Frank Nally said that the process was not proper. He said that there is a complaint at the United Nations at present and the Philippines Government had been taken to task by the UN because the legal processes are not working and are being undermined. He pointed out that he had worked in the Philippines for eight years and that he keeps in close contact. There is much corruption in the Philippines and many politicians are implicated. Much destruction is caused by mining and forestry. He said that you cannot take the word of some people and say that the people who are against mining are completely wrong.
Sir Mark Moody Stuart said that he agreed that there is enormous corruption in the Philippines. In the company’s operations, they run them to a high standard and try to ensure that procedures are in line with nationally established procedures. The company will continue with the process and if the answer is ‘no’ it is up to the company to make its case. He said that other people must join in the process.
A shareholder said that it was time to get to the business of the meeting.
Sir Mark Moody Stuart said that people have the right to come to the AGM and ask their questions but that it was a pity that other people get put off from coming because of the length of those questions.
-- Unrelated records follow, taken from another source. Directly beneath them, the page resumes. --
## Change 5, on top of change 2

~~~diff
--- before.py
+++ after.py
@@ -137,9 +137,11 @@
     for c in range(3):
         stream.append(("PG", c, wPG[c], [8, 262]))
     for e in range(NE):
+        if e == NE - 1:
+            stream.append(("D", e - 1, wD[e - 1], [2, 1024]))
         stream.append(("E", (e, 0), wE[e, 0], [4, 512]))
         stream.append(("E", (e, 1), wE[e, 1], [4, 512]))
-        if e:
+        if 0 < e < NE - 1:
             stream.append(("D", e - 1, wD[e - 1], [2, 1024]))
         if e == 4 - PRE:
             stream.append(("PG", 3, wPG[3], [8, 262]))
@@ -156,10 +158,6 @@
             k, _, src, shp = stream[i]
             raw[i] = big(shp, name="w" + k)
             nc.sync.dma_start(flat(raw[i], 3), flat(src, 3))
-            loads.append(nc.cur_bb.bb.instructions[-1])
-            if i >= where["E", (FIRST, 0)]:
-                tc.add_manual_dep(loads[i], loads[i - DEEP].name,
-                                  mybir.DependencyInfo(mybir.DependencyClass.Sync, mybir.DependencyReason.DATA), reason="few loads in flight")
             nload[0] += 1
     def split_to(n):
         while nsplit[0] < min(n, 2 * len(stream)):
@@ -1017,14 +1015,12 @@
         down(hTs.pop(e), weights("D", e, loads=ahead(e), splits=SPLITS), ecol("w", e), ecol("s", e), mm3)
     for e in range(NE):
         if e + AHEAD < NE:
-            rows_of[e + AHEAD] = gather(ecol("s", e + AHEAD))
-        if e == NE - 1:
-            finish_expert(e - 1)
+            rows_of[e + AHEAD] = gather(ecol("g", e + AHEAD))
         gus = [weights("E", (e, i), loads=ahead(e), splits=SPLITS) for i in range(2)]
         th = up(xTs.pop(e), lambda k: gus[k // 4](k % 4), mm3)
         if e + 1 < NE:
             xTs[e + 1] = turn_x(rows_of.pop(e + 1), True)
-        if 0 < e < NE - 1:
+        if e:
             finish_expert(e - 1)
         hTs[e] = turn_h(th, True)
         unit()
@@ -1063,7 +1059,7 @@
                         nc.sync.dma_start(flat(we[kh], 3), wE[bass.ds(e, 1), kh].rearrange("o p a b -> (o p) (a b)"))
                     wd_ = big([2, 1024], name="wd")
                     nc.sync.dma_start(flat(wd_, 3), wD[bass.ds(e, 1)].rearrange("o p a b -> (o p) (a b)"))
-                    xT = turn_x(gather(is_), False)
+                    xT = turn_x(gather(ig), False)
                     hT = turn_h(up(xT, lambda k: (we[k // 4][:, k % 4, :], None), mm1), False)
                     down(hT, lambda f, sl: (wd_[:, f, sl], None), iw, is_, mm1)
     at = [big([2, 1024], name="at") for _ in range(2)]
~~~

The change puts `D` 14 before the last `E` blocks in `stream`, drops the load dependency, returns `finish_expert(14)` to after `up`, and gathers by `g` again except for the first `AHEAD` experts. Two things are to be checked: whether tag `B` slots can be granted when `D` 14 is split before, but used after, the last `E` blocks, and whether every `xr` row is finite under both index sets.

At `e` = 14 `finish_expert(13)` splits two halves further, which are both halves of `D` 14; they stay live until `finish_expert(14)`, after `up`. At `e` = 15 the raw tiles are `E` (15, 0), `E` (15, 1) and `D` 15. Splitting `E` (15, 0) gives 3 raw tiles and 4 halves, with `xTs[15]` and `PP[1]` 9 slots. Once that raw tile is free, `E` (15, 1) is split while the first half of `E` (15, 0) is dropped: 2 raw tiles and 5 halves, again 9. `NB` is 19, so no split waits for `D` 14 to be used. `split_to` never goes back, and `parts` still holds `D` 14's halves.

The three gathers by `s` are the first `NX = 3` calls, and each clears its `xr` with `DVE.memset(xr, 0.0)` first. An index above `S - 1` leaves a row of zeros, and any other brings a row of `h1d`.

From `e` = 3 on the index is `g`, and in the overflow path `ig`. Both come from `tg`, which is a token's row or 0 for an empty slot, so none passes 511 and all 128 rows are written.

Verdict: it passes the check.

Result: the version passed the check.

The meeting then passed on to consideration of the resolutions on the agenda, all of which were passed with enormous majorities.
In discussions after the meeting with Geoff Nettleton and Frank Nally, Sir Mark Moody Stuart said that the Cordillera Peoples’ Alliance could easily have had a meeting but Geoff Nettleton reminded him that at the 2007 company AGM Sir Mark had insisted that a preparation meeting for a community consultation was in fact the promised consultation itself. This was clearly a fraud and following that it was obvious that the Cordillera Peoples’ Alliance would be most wary of putting themselves in such a position again in the absence of adequate community representation.